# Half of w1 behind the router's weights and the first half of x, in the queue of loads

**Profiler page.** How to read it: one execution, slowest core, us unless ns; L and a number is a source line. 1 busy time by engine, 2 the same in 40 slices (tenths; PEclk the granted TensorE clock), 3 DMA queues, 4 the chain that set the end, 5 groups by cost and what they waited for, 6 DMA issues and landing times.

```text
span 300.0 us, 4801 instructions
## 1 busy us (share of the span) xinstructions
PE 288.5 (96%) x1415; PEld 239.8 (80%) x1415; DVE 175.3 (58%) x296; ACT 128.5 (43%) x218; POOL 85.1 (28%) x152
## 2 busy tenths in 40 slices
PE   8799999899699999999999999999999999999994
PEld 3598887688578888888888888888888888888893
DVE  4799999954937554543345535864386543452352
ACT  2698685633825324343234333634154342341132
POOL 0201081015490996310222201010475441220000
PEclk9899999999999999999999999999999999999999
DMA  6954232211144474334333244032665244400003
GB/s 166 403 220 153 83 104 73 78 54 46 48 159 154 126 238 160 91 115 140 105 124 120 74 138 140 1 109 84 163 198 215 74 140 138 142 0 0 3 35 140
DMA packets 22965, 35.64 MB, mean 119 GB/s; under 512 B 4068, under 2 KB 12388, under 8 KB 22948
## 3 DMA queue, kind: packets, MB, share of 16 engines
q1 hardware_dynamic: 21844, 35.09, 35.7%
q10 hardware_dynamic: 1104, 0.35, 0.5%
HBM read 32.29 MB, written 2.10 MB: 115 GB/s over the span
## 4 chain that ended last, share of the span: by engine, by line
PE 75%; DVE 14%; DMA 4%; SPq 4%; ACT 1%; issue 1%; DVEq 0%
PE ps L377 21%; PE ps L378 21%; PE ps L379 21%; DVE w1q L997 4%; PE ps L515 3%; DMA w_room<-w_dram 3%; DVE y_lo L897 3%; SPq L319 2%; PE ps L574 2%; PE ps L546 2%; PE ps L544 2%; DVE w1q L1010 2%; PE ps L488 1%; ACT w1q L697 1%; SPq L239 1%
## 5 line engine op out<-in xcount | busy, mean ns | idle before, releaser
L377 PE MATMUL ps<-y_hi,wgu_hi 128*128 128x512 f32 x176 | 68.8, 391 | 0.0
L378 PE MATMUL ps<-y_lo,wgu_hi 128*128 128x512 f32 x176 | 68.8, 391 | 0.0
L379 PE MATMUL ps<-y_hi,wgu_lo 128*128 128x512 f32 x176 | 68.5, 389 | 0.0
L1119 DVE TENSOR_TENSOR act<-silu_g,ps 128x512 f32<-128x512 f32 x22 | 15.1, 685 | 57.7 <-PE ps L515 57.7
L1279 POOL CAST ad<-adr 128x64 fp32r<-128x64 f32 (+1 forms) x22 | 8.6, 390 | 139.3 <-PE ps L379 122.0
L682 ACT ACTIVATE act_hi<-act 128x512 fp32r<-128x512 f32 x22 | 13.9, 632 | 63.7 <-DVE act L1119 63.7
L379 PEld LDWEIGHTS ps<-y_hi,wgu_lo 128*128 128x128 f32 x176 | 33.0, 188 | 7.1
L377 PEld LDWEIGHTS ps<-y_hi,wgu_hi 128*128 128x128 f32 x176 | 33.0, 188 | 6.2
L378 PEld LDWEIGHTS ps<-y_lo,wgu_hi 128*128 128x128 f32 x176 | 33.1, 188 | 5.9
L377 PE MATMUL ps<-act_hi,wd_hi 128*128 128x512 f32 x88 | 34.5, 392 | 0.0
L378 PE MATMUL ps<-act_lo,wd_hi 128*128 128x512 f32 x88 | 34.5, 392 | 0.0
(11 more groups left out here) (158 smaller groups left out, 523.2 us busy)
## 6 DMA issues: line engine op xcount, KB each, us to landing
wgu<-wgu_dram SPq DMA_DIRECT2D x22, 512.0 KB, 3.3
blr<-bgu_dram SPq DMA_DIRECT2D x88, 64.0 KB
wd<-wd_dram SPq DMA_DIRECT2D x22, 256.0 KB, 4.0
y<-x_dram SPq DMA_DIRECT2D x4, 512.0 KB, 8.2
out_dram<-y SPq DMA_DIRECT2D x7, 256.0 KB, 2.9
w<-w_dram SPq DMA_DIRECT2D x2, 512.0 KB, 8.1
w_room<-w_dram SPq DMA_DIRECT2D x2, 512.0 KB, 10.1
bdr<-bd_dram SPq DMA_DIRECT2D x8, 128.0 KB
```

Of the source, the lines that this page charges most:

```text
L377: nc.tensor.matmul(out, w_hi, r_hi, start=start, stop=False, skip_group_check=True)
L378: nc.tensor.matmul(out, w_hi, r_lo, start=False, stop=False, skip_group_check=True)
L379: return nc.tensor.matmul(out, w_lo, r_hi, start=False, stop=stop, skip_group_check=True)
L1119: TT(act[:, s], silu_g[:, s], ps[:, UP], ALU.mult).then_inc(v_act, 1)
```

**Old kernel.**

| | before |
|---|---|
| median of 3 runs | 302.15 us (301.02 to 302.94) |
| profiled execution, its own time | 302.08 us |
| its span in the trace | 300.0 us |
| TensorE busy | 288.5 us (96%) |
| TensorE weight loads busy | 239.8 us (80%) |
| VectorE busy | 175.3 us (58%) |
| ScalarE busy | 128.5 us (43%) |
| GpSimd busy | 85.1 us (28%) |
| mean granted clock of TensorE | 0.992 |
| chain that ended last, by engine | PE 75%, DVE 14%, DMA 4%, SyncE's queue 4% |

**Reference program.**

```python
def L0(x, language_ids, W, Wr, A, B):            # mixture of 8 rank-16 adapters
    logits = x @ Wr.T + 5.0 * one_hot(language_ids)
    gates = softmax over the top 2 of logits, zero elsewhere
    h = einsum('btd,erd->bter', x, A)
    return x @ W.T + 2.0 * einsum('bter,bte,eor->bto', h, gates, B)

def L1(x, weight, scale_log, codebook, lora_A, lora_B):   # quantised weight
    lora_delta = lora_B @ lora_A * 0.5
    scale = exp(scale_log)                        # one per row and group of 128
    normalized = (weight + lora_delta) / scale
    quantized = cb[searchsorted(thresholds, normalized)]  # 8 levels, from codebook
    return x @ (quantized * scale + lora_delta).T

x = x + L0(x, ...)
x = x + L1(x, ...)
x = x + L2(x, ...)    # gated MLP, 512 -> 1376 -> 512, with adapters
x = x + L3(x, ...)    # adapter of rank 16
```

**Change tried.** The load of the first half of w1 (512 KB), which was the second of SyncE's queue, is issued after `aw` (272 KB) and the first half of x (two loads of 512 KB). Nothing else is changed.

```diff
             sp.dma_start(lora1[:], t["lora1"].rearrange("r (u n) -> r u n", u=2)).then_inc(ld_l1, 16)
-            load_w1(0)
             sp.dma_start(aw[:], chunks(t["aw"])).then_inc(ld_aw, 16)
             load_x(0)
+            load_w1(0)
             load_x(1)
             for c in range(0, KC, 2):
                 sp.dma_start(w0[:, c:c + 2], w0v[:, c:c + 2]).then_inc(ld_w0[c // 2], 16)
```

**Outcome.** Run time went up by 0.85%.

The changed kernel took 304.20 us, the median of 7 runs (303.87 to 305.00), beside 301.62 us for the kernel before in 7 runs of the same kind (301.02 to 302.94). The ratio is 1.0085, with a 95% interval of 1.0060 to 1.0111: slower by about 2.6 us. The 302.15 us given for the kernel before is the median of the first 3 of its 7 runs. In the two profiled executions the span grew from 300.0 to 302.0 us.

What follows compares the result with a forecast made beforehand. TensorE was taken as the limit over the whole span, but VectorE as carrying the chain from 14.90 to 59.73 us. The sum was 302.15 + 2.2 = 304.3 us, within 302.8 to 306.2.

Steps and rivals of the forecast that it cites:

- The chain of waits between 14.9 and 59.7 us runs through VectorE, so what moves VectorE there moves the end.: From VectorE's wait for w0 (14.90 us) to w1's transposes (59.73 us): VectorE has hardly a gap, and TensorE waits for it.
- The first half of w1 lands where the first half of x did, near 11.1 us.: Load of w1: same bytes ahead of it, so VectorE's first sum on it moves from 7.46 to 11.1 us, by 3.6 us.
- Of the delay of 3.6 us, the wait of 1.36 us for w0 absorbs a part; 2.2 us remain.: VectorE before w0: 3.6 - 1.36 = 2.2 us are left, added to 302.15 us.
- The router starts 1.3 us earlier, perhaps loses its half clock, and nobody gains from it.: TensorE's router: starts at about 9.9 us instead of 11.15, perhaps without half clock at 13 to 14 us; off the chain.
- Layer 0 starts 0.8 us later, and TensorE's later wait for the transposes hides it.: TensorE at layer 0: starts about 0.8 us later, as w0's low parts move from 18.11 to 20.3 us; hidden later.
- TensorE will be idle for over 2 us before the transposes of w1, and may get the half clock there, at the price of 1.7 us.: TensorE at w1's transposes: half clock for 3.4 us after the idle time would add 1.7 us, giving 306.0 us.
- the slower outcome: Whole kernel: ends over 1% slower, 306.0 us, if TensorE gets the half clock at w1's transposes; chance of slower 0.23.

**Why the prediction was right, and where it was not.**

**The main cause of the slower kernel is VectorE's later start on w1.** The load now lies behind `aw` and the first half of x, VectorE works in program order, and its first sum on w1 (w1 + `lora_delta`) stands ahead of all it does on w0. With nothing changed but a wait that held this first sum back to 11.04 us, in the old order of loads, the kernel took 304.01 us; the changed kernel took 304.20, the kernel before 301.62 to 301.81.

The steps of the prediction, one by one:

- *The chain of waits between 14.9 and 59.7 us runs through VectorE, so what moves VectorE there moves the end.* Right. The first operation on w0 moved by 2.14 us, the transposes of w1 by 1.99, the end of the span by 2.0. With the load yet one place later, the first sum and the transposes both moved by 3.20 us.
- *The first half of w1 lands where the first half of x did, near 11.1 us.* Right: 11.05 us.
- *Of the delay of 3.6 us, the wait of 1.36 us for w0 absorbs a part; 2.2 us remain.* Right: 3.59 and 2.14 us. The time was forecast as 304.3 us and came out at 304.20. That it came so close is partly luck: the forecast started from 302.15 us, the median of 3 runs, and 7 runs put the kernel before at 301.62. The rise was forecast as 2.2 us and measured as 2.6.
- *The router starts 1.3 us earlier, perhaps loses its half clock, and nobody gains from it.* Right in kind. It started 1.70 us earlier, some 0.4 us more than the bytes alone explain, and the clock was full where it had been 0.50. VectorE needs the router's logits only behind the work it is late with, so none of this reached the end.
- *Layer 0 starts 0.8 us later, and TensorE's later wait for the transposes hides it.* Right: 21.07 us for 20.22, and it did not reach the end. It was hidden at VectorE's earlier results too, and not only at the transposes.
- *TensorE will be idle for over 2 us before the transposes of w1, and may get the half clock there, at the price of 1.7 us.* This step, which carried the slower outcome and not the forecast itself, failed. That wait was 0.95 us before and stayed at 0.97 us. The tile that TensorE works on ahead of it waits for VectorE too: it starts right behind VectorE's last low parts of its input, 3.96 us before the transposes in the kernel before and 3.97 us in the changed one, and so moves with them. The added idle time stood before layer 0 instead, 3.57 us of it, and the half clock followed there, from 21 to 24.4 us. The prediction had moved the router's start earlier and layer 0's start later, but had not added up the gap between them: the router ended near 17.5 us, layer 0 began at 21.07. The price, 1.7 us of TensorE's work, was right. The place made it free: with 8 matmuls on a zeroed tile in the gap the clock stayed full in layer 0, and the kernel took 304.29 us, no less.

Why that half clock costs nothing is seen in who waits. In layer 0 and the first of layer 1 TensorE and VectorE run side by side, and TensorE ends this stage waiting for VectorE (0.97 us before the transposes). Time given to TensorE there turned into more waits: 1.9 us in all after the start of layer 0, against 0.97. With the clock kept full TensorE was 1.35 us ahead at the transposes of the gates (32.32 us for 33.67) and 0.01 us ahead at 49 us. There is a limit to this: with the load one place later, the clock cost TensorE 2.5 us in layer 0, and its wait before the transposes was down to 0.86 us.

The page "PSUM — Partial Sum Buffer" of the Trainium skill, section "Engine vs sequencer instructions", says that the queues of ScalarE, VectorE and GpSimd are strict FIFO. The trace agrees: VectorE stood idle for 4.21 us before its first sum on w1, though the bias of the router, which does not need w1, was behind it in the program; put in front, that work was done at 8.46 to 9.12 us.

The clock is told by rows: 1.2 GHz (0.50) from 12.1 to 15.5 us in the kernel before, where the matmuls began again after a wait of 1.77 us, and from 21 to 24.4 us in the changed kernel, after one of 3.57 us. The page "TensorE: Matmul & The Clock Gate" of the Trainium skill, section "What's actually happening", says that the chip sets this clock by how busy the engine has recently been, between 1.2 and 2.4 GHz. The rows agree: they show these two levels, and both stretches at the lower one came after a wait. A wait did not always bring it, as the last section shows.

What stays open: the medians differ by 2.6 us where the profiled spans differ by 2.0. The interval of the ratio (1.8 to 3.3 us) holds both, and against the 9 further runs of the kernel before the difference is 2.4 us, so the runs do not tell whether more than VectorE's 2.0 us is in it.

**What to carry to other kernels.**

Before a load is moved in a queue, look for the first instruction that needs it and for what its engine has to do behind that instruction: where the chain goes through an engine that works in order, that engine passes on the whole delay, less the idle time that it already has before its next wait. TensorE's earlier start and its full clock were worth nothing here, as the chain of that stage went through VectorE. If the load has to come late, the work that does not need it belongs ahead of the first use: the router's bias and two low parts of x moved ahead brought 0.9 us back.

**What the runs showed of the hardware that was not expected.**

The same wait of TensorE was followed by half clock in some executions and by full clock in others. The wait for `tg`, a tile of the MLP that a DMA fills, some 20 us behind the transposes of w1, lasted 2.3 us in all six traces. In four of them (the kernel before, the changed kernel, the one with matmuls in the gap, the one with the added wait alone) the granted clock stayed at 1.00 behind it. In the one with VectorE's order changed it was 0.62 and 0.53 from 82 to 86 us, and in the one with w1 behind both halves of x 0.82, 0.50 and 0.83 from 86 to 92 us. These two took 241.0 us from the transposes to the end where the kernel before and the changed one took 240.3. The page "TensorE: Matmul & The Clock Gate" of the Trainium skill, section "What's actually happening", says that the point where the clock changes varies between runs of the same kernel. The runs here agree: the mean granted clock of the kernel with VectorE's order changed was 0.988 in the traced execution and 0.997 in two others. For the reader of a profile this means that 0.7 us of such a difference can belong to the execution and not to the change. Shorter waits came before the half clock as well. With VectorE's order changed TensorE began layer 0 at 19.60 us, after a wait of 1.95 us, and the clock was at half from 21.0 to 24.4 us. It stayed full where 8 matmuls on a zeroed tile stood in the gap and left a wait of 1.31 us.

☆ ☆ ☆

• To do:
Copy all the lines from the data above that hold the word "loses".

• Answer below:
- The router starts 1.3 us earlier, perhaps loses its half clock, and nobody gains from it.: TensorE's router: starts at about 9.9 us instead of 11.15, perhaps without half clock at 13 to 14 us; off the chain.
- *The router starts 1.3 us earlier, perhaps loses its half clock, and nobody gains from it.* Right in kind. It started 1.70 us earlier, some 0.4 us more than the bytes alone explain, and the clock was full where it had been 0.50. VectorE needs the router's logits only behind the work it is late with, so none of this reached the end.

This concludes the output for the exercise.